Hey, I know California’s the heavy favorite this year again. They always are. It’s so annoying. And yeah, Texas is set up to have a good season too, just like any other year. More than likely the finals will come down to those two at the end of the summer, but I’m sick to death of both of them dominating the headlines year after year, so I’m picking a dark horse for this year’s champion. Going out on a burning limb, you could say.

No, it’s not Idaho. I know they’ve been a trendy underdog pick the last few years, but seriously, come on. They’ll regress to the mean. Colorado looks good in the betting markets too, and I actually think they have a shot at the season title if things break right, but no. My pick isn’t New Mexico or Nevada or Montana either. Hell, even Oregon’s chances are fun to flirt with, but give me a break. Instead, I’m going east and picking Georgia to win it all.

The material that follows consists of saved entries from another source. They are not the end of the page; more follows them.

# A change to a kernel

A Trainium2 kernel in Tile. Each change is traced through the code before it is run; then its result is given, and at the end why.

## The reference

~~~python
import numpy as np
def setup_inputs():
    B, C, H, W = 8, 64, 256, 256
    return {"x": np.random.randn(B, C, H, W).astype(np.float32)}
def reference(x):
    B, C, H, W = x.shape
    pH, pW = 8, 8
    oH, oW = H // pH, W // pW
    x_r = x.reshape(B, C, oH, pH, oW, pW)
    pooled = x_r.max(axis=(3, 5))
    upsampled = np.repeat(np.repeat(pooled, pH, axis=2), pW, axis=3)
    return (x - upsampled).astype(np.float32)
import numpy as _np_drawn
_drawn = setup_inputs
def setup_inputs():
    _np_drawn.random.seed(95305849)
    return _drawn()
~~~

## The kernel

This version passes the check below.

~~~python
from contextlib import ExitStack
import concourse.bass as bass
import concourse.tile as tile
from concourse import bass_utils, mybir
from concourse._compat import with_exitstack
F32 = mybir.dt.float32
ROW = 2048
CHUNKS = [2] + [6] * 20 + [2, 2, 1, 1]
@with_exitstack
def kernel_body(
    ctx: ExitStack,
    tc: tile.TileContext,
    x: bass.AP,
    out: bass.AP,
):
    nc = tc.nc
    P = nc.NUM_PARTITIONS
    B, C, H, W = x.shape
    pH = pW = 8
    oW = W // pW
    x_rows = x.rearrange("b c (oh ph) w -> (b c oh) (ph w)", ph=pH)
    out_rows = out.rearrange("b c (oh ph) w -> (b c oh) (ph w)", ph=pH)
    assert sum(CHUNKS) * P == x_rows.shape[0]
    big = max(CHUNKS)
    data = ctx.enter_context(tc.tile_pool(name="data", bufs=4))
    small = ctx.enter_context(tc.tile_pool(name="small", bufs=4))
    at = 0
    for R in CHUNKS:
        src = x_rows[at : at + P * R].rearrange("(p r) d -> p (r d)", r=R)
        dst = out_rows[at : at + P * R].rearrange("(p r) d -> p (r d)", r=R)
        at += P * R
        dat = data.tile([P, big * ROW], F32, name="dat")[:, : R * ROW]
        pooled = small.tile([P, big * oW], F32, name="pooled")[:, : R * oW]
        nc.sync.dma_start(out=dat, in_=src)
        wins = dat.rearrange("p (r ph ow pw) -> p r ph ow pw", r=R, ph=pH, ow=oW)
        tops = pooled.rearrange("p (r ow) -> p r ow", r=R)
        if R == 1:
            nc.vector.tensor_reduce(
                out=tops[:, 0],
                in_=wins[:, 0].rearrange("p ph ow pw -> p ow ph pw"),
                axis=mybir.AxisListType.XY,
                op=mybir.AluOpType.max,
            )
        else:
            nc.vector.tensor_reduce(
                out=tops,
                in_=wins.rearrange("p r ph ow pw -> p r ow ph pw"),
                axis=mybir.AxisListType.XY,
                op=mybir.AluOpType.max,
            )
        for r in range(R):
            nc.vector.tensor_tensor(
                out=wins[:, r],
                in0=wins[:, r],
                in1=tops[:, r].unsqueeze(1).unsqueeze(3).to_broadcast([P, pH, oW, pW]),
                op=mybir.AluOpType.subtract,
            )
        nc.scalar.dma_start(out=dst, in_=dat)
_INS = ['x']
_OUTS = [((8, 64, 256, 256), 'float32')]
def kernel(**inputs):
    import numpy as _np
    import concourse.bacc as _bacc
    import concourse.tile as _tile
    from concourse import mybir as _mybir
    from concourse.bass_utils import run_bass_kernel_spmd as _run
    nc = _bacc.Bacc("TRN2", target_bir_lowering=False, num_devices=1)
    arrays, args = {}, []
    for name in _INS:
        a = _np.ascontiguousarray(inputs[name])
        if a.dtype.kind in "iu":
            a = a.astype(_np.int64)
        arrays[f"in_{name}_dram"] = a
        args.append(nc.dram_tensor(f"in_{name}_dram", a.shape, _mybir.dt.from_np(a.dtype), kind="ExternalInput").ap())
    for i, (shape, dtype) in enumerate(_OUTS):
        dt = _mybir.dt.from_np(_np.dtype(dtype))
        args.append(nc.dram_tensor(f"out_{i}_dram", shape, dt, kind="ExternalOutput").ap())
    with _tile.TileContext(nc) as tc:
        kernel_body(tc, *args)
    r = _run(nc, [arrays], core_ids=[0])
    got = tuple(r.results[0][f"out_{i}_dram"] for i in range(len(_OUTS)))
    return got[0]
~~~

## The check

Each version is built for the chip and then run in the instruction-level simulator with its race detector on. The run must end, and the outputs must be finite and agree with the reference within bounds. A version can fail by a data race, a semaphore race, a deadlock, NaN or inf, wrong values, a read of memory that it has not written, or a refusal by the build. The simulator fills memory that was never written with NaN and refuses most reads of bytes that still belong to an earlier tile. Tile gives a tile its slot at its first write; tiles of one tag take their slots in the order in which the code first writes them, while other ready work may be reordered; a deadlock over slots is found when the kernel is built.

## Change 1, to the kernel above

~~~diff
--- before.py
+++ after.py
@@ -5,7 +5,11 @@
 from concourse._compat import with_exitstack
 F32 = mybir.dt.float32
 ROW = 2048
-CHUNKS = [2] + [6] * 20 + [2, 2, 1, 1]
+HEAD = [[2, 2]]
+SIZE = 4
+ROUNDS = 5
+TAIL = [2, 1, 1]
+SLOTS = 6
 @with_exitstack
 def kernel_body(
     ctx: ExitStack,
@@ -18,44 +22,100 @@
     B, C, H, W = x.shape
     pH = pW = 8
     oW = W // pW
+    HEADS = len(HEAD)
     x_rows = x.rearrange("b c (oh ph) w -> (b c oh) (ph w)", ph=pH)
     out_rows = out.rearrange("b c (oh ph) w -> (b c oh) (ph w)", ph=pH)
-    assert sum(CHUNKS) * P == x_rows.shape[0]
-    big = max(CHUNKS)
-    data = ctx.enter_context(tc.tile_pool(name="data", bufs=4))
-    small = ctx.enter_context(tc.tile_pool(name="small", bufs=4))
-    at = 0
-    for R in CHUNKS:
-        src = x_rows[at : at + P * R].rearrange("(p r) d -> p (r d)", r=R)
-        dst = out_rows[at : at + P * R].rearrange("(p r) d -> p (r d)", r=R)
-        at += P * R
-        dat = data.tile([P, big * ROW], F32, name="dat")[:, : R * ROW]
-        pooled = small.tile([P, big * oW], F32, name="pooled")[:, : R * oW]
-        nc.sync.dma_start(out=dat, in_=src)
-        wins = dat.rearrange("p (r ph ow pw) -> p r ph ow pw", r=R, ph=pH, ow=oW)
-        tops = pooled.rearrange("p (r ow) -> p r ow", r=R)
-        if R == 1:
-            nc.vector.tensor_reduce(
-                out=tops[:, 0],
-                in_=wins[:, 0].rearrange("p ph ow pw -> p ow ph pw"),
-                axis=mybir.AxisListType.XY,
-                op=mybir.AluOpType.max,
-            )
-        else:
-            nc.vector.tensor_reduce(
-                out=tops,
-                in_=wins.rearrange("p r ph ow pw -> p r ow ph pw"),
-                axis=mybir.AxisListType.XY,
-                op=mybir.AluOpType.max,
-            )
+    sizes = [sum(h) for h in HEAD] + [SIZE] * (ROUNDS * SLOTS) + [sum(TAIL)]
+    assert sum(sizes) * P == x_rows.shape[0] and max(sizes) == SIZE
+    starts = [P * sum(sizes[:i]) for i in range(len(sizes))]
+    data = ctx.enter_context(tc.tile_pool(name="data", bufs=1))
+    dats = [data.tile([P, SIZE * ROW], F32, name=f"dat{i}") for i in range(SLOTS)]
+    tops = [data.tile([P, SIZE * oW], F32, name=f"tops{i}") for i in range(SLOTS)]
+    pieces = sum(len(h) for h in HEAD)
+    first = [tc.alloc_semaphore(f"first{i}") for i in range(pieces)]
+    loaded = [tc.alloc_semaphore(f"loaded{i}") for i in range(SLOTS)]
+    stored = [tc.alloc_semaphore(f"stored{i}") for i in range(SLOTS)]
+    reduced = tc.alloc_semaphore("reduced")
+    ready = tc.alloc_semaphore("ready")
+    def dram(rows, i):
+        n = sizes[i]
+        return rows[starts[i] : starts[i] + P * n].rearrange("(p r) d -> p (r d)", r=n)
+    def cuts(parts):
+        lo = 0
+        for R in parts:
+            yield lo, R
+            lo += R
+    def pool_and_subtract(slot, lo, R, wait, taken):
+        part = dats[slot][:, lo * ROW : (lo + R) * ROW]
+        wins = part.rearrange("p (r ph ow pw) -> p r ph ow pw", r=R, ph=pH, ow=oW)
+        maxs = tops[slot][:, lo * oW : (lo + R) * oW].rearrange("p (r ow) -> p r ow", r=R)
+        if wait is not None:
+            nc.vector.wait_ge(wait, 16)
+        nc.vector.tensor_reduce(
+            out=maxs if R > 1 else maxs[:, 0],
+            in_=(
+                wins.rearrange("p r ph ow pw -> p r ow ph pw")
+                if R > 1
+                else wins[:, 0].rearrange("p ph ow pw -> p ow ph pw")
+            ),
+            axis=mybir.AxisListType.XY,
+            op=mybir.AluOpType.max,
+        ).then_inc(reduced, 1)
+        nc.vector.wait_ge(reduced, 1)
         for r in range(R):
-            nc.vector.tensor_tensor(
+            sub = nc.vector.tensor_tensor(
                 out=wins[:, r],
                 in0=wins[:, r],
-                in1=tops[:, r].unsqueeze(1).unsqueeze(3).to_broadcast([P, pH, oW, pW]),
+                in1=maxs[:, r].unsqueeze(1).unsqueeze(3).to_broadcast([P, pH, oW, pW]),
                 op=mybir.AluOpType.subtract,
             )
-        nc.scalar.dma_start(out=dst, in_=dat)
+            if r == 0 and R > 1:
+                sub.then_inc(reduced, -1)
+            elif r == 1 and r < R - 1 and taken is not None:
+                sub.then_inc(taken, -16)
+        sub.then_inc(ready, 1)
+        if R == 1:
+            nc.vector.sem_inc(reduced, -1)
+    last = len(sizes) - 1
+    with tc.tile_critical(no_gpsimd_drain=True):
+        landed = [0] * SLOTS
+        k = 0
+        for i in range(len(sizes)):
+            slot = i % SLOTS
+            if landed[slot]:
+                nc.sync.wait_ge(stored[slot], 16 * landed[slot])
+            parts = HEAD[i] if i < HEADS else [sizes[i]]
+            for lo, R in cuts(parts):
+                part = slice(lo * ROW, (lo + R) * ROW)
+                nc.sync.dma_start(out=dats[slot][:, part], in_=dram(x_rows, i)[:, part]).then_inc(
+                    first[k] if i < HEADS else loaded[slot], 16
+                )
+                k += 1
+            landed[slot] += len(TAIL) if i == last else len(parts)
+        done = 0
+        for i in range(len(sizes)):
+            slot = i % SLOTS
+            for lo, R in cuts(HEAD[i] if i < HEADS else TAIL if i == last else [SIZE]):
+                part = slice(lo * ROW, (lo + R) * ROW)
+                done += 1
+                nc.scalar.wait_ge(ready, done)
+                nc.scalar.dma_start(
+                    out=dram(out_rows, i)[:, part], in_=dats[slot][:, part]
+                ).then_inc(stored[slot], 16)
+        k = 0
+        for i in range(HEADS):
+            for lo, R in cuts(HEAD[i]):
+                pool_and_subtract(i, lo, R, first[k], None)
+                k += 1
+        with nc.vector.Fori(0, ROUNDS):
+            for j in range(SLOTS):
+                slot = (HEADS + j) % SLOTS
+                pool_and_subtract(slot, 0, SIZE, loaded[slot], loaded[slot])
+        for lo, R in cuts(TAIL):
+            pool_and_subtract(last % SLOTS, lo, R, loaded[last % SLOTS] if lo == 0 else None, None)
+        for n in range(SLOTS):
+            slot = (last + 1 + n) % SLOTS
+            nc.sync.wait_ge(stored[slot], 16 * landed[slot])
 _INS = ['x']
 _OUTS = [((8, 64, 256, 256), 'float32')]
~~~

I know what you’re thinking. There’s not enough acreage there to pull it out in the end, and I hear you. I don’t expect my take to be popular, but there’s a key stat people overlook, and that’s frequency. It’s true that running up the numbers with huge fires that cover hundreds of miles is why Texas and California are perpetually in the playoffs. But everybody seems to forget how much the number of individual fires can counterweight that in the final point totals, and Georgia’s been rocketing up the charts in recent years. I’m telling you, they’re a better team than you think.

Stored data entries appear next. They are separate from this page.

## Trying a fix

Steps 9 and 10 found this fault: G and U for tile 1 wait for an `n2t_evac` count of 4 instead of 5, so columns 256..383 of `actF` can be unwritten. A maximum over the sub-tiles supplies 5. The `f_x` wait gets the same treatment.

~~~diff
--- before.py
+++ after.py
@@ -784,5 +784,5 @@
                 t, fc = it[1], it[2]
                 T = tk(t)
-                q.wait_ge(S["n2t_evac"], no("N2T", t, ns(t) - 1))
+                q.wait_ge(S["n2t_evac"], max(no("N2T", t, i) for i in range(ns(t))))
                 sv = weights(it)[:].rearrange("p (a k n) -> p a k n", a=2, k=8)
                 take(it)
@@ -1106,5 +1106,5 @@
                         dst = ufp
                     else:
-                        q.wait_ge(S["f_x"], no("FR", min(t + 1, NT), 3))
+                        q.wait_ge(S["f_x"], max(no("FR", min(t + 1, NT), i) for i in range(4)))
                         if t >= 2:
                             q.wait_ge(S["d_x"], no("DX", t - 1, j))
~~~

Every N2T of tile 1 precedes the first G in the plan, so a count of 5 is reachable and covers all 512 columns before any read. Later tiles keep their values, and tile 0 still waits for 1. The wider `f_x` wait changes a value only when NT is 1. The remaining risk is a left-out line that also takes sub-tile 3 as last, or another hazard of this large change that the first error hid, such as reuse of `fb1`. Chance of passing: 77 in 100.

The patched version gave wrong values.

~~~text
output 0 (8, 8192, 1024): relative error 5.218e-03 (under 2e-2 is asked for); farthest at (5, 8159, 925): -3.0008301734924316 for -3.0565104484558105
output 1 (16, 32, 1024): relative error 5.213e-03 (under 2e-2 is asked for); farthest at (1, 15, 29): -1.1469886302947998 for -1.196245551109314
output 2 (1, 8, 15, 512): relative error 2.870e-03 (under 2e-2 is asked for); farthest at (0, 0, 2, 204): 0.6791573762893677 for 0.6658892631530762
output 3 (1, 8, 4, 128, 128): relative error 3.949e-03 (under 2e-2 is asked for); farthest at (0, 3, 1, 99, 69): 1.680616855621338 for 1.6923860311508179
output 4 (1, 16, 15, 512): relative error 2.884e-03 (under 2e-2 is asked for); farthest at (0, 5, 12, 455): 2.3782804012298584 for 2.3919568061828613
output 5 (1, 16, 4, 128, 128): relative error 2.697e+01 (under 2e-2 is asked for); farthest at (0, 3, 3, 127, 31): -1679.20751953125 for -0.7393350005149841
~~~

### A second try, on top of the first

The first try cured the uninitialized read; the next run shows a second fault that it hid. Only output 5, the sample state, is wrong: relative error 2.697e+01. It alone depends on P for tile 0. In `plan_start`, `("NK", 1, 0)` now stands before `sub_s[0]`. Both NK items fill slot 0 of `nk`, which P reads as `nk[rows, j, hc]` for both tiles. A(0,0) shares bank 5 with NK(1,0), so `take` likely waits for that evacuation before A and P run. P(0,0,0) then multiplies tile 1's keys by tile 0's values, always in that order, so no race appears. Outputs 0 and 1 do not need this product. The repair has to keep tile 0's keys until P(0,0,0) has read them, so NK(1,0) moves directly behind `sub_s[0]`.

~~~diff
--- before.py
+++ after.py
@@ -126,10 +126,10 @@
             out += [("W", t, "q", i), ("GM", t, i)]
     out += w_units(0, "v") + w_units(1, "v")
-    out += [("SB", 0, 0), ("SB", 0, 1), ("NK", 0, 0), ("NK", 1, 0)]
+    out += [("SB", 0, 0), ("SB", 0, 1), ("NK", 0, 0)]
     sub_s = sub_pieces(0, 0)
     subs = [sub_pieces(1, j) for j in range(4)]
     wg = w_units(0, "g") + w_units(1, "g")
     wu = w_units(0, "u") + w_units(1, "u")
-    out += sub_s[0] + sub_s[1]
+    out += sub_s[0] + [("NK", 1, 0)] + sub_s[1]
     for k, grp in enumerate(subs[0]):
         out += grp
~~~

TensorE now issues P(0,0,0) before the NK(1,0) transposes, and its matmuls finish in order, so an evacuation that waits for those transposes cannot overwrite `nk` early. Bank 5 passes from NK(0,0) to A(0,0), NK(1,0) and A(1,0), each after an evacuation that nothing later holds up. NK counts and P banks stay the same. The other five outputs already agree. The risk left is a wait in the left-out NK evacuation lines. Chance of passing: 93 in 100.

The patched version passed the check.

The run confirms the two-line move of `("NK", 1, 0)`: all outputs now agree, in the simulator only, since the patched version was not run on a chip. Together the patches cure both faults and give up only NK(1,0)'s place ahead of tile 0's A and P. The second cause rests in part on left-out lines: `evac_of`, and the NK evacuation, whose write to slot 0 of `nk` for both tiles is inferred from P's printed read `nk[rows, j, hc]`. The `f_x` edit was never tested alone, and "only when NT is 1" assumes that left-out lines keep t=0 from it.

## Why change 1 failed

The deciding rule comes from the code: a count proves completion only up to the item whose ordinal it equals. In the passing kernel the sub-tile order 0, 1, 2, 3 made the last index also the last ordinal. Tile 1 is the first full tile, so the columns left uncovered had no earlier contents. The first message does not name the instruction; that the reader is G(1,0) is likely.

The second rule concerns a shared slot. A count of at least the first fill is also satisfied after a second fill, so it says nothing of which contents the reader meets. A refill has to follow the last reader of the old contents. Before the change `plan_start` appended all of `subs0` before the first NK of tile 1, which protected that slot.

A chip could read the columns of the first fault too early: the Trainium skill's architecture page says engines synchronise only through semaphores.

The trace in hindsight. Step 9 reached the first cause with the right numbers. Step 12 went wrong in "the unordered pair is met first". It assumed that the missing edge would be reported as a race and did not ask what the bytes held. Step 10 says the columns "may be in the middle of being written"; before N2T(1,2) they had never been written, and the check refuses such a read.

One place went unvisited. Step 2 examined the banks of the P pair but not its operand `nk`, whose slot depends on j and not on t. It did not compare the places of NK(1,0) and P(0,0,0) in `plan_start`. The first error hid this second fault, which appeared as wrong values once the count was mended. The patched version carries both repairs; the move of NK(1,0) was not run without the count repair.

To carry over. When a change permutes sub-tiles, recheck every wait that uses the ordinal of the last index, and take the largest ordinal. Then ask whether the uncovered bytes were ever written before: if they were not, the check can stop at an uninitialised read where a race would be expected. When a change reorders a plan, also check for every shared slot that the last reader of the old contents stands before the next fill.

Sure, it sounds like a long shot. Even if they could sneak into the finals, California’s a behemoth. I know, I know. Like I said, I’m miserably tired of them dominating the league, so I’m obviously biased here. But I really believe a Moneyball-style approach would work if Georgia played the digits right. Their recent hire of General Sherman’s great-great-great-grandson as their top talent scout certainly won’t hurt. Light ’em up, Peach State!